Countries around world gear up response to new coronavirus

BEIJING (AP) — Countries in Asia and elsewhere have begun body temperature checks at airports, railway stations and along highways in hopes of catching people carrying a new coronavirus that is believed to have spread from Wuhan in central China and sickened more than 200 people in that country. The recent confirmation that the disease can spread between humans has heightened fears as millions of Chinese travel during the annual Lunar New Year holiday.

The measures are part of a widening effort aimed at preventing a repeat of the 2002-2003 outbreak of SARS, another coronoavirus that started in China and killed nearly 800 people, paralyzed transport and damaged Asian economies.



One case has been detected in Japan, and Prime Minister Shinzo Abe has urged officials to step up quarantine checks at airports and other entry points, with many visitors from China expected to arrive during the Lunar New Year holiday. The number of Chinese tourists has risen steadily in recent years, with more than 9 million visiting last year. Japan will require visitors arriving from Wuhan to fill in health forms, Chief Cabinet Secretary Yoshihide Suga said. Japan confirmed its first patient last week, a man in his 30s who tested positive for the coronavirus after returning from Wuhan. The Ministry of Health, Labor and Welfare said it has tracked down 41 people who had contacts with the patient and is monitoring them. It says none has developed pneumonia symptoms.

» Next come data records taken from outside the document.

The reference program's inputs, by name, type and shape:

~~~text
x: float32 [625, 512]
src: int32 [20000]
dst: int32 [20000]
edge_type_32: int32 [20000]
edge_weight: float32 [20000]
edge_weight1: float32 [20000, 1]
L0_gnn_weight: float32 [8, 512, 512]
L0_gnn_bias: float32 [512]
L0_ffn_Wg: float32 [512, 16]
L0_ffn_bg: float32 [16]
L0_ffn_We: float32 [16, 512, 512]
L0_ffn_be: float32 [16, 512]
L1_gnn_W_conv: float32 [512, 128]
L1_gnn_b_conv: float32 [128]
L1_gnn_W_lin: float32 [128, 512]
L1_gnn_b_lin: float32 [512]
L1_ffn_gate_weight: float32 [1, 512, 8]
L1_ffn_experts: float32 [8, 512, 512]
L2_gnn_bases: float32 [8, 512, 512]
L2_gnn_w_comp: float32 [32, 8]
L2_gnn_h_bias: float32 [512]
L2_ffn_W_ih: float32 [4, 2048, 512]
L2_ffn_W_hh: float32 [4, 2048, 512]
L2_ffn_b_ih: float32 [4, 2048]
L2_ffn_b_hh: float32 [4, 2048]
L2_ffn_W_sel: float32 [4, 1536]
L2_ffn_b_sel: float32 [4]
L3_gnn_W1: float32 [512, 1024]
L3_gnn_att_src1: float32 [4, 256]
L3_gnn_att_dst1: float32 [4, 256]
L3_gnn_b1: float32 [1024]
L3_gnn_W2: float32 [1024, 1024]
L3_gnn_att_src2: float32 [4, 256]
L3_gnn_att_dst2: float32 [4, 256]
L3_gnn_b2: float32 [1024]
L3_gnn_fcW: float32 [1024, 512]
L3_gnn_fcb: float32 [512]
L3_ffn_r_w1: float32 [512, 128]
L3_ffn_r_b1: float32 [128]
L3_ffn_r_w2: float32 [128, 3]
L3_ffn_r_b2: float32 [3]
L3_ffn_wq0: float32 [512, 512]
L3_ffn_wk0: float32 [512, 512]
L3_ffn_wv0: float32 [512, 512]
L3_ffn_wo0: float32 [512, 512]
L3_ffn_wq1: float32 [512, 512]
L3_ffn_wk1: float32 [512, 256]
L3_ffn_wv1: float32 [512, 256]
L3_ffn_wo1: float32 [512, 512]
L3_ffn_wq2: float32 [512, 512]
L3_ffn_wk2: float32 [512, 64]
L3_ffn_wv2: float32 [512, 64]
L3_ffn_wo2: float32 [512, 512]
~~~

Brendan Murphy, Australia's chief medical officer, said flights from Wuhan are being met by biosecurity staff and by state health officials in New South Wales who are distributing pamphlets in English and Chinese to all passengers describing the symptoms of the disease and asking them to identify themselves if they have any. Australian health officials said a man was placed in isolation in Brisbane after developing a respiratory illness after traveling to Wuhan but has now recovered.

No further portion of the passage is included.